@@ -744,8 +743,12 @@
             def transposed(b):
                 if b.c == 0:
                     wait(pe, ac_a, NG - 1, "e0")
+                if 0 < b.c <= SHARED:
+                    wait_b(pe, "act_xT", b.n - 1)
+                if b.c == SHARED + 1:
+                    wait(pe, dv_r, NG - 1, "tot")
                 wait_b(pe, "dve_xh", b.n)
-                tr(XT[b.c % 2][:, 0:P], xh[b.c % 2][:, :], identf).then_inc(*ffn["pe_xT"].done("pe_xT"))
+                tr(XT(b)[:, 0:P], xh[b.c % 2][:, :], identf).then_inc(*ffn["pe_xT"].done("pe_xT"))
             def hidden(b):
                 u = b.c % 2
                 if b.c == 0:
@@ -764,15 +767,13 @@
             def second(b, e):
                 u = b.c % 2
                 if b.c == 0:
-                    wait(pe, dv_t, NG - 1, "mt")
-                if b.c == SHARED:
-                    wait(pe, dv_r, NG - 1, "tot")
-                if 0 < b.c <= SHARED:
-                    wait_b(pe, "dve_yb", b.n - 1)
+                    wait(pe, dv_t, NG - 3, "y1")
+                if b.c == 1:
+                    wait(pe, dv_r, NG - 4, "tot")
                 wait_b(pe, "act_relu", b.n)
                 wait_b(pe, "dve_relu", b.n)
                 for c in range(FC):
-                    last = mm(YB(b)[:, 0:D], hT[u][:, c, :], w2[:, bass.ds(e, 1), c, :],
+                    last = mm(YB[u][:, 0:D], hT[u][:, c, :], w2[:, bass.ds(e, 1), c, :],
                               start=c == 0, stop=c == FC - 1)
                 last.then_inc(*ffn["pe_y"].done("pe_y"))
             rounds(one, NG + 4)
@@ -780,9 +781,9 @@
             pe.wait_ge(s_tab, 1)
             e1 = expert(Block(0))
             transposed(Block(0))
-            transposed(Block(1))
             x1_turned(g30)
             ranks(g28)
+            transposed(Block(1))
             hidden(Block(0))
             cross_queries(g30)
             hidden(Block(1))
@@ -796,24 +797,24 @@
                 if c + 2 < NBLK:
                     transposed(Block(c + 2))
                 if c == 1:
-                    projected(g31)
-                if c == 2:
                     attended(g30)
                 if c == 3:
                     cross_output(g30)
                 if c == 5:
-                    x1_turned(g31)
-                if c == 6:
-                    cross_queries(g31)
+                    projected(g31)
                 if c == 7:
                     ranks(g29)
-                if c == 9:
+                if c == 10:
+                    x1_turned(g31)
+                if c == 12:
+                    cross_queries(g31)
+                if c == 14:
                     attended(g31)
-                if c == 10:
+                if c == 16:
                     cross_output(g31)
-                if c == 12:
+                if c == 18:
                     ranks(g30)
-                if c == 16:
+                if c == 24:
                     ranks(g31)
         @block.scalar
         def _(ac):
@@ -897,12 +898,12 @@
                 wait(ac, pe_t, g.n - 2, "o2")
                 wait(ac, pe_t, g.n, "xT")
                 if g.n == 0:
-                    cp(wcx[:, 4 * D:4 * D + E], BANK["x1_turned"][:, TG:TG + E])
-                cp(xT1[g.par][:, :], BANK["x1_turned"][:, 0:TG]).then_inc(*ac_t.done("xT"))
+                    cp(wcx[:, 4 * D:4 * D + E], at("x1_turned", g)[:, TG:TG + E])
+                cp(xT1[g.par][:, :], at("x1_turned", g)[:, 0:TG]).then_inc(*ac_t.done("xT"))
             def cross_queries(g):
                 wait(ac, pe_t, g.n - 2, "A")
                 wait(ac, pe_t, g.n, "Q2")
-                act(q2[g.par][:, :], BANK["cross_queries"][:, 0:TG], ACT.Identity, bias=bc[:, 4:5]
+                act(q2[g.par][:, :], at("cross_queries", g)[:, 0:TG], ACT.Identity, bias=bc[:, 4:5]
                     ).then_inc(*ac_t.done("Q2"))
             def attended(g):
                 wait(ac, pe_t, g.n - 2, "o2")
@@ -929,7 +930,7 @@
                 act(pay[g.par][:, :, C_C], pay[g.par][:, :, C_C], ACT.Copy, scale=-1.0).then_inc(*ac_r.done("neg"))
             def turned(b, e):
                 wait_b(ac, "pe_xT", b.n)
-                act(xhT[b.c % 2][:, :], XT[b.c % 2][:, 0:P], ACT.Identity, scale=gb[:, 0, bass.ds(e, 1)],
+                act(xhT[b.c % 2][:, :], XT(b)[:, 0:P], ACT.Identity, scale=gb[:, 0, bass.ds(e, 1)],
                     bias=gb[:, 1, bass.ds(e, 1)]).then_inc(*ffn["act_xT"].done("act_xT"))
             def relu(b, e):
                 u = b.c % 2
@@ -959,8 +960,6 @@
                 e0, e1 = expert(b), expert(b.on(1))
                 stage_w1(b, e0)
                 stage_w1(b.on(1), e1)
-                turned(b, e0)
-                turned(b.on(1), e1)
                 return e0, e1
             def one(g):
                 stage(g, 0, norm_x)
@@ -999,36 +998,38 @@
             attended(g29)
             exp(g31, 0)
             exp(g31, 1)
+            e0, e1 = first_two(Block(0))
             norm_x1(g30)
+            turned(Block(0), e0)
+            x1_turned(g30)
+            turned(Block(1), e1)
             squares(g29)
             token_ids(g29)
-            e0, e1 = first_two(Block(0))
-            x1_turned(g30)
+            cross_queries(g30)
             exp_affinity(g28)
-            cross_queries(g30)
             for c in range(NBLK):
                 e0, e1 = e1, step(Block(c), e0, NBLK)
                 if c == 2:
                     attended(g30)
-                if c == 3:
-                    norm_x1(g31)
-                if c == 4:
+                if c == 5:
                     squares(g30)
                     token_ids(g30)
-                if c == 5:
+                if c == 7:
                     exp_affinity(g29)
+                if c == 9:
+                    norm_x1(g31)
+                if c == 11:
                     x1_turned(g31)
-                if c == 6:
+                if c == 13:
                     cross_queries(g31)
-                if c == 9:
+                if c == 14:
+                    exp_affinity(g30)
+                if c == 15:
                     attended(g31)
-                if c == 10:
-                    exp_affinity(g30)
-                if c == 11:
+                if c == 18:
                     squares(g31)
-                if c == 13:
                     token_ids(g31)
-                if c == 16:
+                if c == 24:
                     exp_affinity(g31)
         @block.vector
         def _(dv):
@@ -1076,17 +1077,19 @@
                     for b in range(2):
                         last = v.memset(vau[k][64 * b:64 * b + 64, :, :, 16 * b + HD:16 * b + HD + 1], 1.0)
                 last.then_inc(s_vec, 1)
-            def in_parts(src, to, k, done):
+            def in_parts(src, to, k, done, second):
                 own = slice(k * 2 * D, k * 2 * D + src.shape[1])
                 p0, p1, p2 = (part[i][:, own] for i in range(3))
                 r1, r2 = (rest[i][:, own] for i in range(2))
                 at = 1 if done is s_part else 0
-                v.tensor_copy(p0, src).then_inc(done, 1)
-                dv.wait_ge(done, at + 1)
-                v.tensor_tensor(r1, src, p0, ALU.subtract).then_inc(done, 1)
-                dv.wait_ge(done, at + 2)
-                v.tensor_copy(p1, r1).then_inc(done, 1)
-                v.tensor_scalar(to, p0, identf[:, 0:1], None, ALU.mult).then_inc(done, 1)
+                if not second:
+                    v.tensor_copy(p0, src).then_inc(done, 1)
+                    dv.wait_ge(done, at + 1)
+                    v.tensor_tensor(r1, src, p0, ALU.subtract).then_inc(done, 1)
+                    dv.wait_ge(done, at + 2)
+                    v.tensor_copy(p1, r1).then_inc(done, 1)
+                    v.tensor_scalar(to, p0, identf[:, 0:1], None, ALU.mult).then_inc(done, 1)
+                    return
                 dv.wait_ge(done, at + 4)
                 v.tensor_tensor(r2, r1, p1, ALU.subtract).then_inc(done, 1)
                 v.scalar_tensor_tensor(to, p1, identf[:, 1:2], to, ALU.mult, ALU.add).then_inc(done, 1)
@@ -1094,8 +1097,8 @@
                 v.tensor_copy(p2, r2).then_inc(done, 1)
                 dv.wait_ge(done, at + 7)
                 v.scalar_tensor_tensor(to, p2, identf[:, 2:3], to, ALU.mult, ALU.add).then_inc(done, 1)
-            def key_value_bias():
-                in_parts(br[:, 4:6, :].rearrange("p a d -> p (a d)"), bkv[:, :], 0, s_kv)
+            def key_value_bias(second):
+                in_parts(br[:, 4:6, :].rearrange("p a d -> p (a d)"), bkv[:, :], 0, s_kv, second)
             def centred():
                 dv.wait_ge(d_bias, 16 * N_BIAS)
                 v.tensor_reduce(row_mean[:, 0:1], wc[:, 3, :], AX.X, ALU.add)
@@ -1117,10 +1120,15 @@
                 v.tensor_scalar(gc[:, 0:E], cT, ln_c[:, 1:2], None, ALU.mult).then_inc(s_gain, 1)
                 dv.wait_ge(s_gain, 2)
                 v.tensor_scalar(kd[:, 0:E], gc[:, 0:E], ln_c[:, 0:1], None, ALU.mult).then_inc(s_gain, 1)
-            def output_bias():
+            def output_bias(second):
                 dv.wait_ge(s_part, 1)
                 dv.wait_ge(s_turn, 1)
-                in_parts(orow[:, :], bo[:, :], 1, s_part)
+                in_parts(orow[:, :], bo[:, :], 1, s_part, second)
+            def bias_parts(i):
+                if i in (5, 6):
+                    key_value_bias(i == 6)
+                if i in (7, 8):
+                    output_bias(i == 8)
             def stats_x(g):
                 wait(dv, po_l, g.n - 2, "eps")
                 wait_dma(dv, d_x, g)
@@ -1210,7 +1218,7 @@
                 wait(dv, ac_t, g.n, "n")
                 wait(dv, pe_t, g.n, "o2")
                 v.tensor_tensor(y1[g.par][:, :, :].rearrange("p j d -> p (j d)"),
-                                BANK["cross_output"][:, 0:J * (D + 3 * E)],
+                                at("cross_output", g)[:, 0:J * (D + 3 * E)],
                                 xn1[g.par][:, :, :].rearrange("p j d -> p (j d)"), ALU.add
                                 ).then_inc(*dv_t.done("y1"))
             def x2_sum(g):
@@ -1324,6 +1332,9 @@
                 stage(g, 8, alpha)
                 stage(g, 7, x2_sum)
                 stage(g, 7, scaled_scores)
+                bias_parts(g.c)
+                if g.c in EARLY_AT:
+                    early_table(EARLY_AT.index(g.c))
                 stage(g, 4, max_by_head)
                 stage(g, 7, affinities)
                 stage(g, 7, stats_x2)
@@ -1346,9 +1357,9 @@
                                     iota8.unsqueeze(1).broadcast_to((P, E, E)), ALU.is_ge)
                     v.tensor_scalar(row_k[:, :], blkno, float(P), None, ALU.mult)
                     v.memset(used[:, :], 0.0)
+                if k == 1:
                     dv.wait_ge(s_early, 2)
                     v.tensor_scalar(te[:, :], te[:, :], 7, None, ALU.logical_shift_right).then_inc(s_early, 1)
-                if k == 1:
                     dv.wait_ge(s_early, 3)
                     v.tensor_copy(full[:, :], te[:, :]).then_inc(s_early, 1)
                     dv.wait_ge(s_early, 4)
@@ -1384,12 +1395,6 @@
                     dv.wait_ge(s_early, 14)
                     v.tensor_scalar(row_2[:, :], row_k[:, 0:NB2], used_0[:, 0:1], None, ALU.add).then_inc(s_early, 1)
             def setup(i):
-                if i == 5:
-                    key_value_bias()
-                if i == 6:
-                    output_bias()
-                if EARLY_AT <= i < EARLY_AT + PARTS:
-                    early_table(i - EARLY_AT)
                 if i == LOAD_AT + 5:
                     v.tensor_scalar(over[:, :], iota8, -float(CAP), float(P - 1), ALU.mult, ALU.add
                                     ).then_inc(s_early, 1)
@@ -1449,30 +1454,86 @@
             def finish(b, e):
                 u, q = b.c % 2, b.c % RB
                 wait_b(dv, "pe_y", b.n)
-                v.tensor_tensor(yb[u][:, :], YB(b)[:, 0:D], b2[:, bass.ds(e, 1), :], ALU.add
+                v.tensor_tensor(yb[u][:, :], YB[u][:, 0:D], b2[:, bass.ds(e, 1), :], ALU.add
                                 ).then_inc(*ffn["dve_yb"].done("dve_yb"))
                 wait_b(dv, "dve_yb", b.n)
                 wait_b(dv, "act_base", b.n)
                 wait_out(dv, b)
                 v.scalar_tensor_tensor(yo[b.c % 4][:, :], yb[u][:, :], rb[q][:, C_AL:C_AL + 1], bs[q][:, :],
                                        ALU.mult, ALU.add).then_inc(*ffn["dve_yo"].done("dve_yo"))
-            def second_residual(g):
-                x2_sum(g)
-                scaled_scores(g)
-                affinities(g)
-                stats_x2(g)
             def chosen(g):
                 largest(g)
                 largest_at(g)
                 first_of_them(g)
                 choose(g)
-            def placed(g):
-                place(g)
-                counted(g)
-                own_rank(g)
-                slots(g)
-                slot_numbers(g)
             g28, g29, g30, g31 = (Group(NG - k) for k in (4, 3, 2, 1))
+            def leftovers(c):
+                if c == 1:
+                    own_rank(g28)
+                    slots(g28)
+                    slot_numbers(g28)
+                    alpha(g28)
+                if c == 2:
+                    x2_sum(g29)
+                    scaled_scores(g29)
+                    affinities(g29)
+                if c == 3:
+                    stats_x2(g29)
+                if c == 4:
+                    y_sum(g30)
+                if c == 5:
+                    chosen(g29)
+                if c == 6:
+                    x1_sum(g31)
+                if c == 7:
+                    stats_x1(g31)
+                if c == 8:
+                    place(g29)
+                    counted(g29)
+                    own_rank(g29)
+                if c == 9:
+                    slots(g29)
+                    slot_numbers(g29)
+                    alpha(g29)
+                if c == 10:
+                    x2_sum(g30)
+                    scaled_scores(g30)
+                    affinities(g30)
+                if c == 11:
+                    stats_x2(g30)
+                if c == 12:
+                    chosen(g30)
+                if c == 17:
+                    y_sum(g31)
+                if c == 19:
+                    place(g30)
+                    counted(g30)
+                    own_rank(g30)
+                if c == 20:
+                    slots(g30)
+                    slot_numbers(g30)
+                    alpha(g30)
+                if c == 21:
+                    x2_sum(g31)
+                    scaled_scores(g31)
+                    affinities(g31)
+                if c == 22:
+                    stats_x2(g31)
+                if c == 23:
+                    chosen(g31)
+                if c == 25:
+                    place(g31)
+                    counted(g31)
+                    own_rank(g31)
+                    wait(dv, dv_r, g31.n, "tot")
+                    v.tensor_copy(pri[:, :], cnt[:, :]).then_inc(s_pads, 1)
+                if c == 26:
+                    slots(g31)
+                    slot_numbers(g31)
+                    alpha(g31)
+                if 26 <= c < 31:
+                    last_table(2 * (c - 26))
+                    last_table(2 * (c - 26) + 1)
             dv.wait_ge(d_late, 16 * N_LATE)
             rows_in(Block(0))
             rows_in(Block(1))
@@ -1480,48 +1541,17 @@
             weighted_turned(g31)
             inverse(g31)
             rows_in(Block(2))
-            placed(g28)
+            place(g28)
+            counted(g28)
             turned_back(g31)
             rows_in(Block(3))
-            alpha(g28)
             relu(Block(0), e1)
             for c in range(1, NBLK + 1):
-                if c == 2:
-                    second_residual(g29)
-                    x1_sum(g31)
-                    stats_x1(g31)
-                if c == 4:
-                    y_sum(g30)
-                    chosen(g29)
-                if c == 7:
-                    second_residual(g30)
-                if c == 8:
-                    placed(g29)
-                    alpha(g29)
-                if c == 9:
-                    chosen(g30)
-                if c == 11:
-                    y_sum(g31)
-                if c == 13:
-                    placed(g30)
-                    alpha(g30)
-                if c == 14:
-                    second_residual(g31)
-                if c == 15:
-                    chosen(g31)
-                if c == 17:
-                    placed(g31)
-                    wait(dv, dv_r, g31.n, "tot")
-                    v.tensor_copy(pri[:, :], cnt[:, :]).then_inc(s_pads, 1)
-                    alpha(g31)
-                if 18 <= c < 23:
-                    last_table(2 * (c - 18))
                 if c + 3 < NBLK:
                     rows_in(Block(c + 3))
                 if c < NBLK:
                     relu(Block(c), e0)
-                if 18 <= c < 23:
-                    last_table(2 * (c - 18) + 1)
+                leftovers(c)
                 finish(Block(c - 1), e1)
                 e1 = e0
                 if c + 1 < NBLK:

• • • •

(Exercise objective)
Search the records for the word "mult" and return every line that holds it.

(Response to this exercise)
-                v.tensor_scalar(to, p0, identf[:, 0:1], None, ALU.mult).then_inc(done, 1)
+                    v.tensor_scalar(to, p0, identf[:, 0:1], None, ALU.mult).then_inc(done, 1)
                 v.scalar_tensor_tensor(to, p1, identf[:, 1:2], to, ALU.mult, ALU.add).then_inc(done, 1)
                 v.scalar_tensor_tensor(to, p2, identf[:, 2:3], to, ALU.mult, ALU.add).then_inc(done, 1)
                 v.tensor_scalar(gc[:, 0:E], cT, ln_c[:, 1:2], None, ALU.mult).then_inc(s_gain, 1)
                 v.tensor_scalar(kd[:, 0:E], gc[:, 0:E], ln_c[:, 0:1], None, ALU.mult).then_inc(s_gain, 1)
                     v.tensor_scalar(row_k[:, :], blkno, float(P), None, ALU.mult)
                     v.tensor_scalar(over[:, :], iota8, -float(CAP), float(P - 1), ALU.mult, ALU.add
                                        ALU.mult, ALU.add).then_inc(*ffn["dve_yo"].done("dve_yo"))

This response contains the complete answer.